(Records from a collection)
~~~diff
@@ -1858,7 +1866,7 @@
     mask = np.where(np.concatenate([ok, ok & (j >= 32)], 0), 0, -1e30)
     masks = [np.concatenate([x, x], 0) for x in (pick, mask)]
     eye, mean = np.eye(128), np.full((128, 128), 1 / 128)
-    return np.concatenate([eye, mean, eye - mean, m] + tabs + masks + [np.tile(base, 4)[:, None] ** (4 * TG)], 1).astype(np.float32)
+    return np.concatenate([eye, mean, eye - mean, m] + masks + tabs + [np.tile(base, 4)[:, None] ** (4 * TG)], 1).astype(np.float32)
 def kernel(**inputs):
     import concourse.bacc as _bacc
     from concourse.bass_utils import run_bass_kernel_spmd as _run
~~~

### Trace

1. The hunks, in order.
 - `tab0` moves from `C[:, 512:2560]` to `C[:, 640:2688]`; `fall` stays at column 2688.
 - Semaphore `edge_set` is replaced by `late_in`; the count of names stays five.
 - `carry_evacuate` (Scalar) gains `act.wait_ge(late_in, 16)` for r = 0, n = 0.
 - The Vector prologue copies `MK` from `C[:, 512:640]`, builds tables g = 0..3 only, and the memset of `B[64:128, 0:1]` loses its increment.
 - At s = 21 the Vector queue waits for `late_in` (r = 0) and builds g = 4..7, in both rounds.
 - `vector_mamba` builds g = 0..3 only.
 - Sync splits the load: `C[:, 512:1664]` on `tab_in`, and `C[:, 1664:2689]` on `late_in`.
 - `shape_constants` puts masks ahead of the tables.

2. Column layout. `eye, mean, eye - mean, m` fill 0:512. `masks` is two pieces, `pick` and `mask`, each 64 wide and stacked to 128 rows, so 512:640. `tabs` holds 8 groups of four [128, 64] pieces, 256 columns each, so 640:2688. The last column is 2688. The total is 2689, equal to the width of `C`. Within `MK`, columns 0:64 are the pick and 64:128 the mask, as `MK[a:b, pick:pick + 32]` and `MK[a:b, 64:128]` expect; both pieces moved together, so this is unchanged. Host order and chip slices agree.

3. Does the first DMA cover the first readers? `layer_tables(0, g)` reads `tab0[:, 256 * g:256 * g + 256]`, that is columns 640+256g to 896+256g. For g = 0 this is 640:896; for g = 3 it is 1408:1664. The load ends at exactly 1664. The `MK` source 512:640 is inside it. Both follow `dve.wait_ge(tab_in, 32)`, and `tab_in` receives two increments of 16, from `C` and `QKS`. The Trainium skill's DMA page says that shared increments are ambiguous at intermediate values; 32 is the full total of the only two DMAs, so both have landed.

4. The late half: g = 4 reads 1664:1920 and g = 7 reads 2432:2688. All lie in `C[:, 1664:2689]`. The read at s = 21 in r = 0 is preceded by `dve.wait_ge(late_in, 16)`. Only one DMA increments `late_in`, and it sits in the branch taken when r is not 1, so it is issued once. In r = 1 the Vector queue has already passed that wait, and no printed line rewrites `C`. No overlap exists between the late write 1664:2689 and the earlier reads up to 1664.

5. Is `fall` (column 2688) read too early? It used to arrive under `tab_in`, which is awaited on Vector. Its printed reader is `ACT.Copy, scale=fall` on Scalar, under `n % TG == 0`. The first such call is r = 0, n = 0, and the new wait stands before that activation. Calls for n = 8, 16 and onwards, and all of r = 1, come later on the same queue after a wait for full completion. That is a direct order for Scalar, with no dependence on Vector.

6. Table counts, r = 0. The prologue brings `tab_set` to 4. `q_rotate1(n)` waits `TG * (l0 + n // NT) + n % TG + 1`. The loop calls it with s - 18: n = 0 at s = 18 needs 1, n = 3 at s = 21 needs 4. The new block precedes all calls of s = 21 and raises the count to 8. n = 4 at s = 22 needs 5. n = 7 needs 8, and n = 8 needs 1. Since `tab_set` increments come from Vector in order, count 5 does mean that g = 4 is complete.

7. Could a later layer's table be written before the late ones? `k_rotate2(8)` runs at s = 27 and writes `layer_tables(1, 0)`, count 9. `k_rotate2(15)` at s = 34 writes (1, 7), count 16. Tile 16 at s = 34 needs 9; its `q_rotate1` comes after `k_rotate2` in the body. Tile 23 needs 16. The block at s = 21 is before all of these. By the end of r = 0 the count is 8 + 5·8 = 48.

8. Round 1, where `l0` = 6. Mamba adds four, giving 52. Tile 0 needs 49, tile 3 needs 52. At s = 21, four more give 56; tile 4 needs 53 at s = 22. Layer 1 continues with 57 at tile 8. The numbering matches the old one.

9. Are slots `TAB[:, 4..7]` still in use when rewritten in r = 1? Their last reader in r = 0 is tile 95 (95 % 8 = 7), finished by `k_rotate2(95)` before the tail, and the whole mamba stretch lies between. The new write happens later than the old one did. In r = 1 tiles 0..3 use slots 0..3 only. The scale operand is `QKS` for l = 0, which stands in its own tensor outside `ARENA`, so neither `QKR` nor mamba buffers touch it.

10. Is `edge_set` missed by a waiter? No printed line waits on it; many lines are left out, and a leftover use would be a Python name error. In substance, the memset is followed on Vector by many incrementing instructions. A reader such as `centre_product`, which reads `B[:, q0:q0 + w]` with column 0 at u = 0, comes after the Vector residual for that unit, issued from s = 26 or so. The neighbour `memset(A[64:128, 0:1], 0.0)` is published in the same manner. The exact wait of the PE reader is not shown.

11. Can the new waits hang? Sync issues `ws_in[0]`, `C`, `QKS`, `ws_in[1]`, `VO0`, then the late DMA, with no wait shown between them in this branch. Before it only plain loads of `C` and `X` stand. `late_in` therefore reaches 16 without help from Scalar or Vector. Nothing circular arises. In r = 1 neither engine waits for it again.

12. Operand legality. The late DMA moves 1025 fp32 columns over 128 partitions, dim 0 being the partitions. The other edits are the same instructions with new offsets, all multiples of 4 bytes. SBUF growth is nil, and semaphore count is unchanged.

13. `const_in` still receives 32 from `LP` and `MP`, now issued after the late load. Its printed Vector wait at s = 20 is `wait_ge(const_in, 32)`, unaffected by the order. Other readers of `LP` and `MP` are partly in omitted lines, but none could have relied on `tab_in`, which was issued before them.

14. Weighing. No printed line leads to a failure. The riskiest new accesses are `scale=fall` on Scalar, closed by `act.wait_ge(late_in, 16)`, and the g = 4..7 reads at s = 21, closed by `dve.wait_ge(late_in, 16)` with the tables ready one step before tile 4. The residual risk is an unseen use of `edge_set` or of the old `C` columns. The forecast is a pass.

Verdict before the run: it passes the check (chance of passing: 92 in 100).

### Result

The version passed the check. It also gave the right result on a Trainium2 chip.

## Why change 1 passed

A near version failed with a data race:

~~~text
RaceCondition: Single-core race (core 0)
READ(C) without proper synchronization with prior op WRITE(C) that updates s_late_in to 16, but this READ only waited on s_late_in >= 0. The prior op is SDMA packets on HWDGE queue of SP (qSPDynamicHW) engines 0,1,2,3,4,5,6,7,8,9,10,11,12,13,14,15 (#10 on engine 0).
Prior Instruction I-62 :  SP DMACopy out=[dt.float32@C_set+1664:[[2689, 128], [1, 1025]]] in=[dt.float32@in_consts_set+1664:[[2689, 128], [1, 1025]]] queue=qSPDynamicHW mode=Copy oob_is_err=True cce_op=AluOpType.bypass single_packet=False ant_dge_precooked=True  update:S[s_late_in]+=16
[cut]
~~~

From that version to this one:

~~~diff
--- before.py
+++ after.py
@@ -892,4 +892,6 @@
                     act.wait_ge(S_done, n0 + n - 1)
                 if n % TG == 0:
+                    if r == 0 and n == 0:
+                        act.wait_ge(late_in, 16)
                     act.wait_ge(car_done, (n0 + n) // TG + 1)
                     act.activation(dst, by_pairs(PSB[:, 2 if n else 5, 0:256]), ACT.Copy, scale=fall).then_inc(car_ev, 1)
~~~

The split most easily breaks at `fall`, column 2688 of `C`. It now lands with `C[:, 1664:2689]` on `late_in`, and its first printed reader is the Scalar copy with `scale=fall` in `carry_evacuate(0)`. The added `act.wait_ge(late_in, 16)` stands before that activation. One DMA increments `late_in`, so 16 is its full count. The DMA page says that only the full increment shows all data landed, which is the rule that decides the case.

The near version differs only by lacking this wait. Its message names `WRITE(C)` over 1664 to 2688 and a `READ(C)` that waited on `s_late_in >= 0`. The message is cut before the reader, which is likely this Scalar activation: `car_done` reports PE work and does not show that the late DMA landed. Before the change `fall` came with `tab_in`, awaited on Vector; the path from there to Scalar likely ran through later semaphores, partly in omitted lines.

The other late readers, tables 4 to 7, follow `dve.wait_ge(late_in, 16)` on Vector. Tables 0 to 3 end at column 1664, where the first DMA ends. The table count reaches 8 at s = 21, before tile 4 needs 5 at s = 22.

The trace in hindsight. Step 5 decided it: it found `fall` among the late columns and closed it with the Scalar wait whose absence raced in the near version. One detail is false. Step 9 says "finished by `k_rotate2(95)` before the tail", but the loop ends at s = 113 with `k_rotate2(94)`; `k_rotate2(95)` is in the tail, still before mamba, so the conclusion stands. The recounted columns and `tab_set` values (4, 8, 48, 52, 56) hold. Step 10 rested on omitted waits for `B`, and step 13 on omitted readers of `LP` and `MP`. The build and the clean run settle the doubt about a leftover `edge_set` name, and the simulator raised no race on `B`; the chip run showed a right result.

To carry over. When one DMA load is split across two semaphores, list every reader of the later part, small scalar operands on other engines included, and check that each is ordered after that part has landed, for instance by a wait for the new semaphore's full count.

> **EXERCISE REQUIREMENTS**:
Set down, from the entries above, exactly the lines from the one with "7. Could a later" up to and including the one with "8. Round 1, where", and no other lines.

> **ANSWER SECTION**:
7. Could a later layer's table be written before the late ones? `k_rotate2(8)` runs at s = 27 and writes `layer_tables(1, 0)`, count 9. `k_rotate2(15)` at s = 34 writes (1, 7), count 16. Tile 16 at s = 34 needs 9; its `q_rotate1` comes after `k_rotate2` in the body. Tile 23 needs 16. The block at s = 21 is before all of these. By the end of r = 0 the count is 8 + 5·8 = 48.

8. Round 1, where `l0` = 6. Mamba adds four, giving 52. Tile 0 needs 49, tile 3 needs 52. At s = 21, four more give 56; tile 4 needs 53 at s = 22. Layer 1 continues with 57 at tile 8. The numbering matches the old one.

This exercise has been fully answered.